Less Common Adverse Reactions
Liver Function Test Elevations
In ASPEN, there was an increase from baseline in average ALT, AST, and alkaline phosphatase levels at all time points from Week 4 through Week 56 in both BRINSUPRI 10 mg and 25 mg arms compared to placebo. The incidence of ALT >3X upper limit of normal (ULN) was 0%, 1.2%, and 0.9%, in patients treated with placebo and BRINSUPRI 10 mg and 25 mg, respectively. The incidence of AST >3X ULN was 0.2%, 0.3%, and 0.5% in patients treated with placebo and BRINSUPRI 10 mg and 25 mg, respectively. The incidence of alkaline phosphatase >1.5X ULN was 2.5%, 4.1%, and 4.0% in patients treated with placebo and BRINSUPRI 10 mg and 25 mg, respectively.
Skin Cancers
In ASPEN, the incidence of skin cancers among patients treated with BRINSUPRI 10 mg and 25 mg was 0.5% and 1.9%, respectively, compared to 1.1% in placebo- treated patients.
Alopecia
In ASPEN, the incidence of alopecia among patients treated with BRINSUPRI 10 mg and 25 mg was 1.5% and 1.6%, respectively, compared to 0.4% in placebo-treated patients.
Drug Interactions for Brinsupri
No information provided
Warnings for Brinsupri
Included as part of the PRECAUTIONS section.
Precautions for Brinsupri
Dermatologic Adverse Reactions
Treatment with BRINSUPRI is associated with an increase in dermatologic adverse reactions, including rash, dry skin, and hyperkeratosis [see Adverse Reactions (6.1)]. Monitor patients for development of new rashes or skin conditions and refer patients to a dermatologist for evaluation of new dermatologic findings.

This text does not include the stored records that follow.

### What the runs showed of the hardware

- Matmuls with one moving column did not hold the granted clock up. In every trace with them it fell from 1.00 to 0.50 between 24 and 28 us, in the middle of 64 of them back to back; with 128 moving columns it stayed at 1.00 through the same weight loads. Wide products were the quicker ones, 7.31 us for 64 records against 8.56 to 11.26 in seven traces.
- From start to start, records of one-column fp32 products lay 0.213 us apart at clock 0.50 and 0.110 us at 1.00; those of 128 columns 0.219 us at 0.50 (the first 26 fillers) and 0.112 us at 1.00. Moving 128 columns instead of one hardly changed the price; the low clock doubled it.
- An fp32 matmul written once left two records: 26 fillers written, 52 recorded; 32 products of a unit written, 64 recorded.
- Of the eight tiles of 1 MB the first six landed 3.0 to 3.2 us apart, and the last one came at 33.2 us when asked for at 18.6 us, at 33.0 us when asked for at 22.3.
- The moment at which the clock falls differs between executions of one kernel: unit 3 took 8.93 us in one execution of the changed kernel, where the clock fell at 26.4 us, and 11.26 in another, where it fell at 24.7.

Gingival and Periodontal Adverse Reactions
Treatment with BRINSUPRI is associated with an increase in gingival and periodontal adverse reactions [see Adverse Reactions (6.1)]. Refer patients to dental care services for regular dental checkups while taking BRINSUPRI. Advise patients to perform routine dental hygiene.
Live Attenuated Vaccines
The concomitant use of BRINSUPRI and live attenuated vaccines has not been evaluated. It is unknown whether administration of live attenuated vaccines during BRINSUPRI treatment will affect the safety or effectiveness of these vaccines. The use of live attenuated vaccines should be avoided in patients receiving BRINSUPRI.
NONCLINICAL TOXICOLOGY
Carcinogenesis, Mutagenesis, Impairment of Fertility
A two-year study in Han Wistar rats and a 6-month study in Tg.rasH2 transgenic mice were conducted to assess the carcinogenic potential of brensocatib. No evidence of tumorigenicity was observed in male or female rats at an exposure approximately 56 times the MRHD on an AUC basis. No evidence of tumorigenicity was observed in male and female Tg.rasH2 mice at oral doses up to 50 mg/kg/day, the highest dose tested.
Brensocatib was negative for genotoxicity in the following assays: in vitro bacterial reverse mutation (Ames) assay, in vitro mouse lymphoma mutation assay, and in vivo micronucleus assay in rats.
Oral administration of brensocatib to male and female rats at up to 50 and 100 mg/kg/day, respectively, had no adverse effects on fertility and reproductive performance indices (150 and 231 times the MRHD on an AUC basis, respectively).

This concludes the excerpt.